她想了想,才道:“说得好听点是善良,说得难听点其实就是个拎不清的大圣母,一天天的到处发散自己的善心,也就是仗着背后有人给她擦屁股。”
许景珩目光愕然地看着她。
许时初抬手揉了揉他的脑袋,“这件事没有缓和的余地,等明天出院后,我亲自回老宅找你爷奶谈谈。
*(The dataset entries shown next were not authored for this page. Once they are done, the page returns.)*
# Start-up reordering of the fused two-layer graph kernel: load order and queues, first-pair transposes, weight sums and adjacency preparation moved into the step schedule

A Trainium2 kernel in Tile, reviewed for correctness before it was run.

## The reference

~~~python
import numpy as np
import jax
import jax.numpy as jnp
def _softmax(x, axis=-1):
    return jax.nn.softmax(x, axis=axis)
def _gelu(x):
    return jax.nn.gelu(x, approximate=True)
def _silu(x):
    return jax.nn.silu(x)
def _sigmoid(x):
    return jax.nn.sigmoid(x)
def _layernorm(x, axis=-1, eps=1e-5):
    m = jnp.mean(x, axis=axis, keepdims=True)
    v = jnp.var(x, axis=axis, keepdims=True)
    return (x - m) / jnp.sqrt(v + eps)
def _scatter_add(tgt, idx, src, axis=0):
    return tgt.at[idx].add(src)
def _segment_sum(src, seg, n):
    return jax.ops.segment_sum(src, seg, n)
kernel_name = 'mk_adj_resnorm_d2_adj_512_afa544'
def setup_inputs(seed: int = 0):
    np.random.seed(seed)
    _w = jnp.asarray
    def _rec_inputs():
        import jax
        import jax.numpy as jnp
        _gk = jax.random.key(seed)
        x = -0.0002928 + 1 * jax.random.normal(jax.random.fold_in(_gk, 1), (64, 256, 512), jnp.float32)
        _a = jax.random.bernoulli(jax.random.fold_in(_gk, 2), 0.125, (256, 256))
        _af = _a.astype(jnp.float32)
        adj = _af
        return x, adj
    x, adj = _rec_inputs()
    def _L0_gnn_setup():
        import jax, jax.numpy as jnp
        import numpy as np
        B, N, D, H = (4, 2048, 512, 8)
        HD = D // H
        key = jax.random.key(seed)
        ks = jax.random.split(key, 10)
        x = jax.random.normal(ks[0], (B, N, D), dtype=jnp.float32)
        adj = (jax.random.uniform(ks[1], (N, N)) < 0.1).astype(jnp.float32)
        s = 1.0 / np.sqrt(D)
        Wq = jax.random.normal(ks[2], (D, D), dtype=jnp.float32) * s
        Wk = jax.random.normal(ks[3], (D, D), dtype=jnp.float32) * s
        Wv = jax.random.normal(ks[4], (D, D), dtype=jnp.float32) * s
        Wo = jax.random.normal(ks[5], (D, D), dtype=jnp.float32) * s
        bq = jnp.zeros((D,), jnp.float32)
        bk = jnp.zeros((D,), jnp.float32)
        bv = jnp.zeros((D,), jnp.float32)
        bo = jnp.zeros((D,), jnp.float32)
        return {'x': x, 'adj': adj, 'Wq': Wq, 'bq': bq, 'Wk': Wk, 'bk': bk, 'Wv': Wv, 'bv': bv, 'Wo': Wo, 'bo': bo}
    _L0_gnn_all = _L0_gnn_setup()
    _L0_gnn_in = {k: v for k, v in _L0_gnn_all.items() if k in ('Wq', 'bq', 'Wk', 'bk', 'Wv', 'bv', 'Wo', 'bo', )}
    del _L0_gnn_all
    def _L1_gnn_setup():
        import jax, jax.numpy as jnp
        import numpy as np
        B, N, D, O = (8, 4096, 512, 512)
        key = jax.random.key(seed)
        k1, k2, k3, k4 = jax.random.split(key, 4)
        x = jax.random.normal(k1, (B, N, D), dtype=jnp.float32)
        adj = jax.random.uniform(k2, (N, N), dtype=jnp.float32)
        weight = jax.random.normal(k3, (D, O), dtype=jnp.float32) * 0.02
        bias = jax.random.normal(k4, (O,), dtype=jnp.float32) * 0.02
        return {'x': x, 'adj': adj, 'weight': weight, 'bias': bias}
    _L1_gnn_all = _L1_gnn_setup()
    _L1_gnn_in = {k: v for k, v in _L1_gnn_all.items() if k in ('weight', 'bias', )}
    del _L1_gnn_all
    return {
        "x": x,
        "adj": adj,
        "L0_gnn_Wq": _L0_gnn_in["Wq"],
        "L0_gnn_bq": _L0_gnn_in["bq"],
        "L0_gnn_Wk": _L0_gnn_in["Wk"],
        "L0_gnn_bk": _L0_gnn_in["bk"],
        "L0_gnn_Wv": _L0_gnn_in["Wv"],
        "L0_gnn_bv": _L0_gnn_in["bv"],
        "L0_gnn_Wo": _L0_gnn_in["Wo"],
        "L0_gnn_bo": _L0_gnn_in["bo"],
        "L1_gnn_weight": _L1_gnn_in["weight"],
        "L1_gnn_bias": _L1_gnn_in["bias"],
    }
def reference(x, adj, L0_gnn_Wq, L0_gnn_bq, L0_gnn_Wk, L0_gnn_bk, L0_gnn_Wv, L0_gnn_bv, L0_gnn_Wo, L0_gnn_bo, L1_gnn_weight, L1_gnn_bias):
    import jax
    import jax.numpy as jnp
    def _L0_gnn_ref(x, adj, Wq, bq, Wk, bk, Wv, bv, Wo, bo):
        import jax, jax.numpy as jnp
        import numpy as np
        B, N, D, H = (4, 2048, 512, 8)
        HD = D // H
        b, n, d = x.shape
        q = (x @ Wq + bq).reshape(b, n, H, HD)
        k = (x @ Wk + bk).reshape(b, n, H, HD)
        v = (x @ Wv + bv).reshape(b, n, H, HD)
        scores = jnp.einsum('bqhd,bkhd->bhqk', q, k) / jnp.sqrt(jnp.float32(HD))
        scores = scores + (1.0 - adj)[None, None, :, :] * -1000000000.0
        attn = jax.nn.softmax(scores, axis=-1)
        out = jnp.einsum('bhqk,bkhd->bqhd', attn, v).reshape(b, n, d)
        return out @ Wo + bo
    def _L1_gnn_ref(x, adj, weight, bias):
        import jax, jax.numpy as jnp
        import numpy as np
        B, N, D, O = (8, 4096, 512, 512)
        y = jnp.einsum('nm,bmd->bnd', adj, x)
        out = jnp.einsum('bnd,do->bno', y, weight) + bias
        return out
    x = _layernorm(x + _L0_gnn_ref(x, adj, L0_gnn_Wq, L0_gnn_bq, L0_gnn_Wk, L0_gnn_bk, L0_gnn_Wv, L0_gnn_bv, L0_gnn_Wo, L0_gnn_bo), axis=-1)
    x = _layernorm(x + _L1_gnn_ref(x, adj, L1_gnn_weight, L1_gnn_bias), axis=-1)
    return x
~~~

”
许景珩有些担忧地攥住了她的衣角。
在他的印象里爷爷是个说一不二的威严老者,奶奶看起来慈祥善良,可是却固执得很,她决定做的事除了爷爷很少有人能让她改变主意。
所以他不想让妈妈回去,害怕妈妈吃亏。
许时初似是看出了他的想法,轻笑一声道:“怕他们欺负我?”
许景珩有些不好意思地抿了抿唇,没有回答。
但眼神却明晃晃写着就是这个意思。
她有些好笑:“放心吧,谁都欺负不了我。”
她自己不欺负人都算好的了,还能被别人欺负?
“行了,快点睡觉吧!”许时初捏了捏他的脸,“我今晚留在医院陪你,等明天再让医生给你检查一下身体,没事我们就要出院了。”
“好。”
许景珩的心稍稍安定了些,对回老宅一事也少了很多抵触。
翌日,许时初给他办理了出院,家里的司机过来,将二人送到了云顶别墅。
看着别墅外那熟悉的喷泉,闻着空气中散发着的花草香,许时初心里有种恍如隔世的感觉。
这是当年他们结婚时特意购买的别墅,虽然总共也没住多久,但到底也有很多美好的回忆。
看着周围一大片的草坪,许时初问道:“你爸爸和弟弟在家吗?”
许景珩不知想起什么,侧头看了眼妈妈的脸色,这才道:“我爸去国外出差了,归期不定,行肆在外地参加夏令营,要下周才会回来。”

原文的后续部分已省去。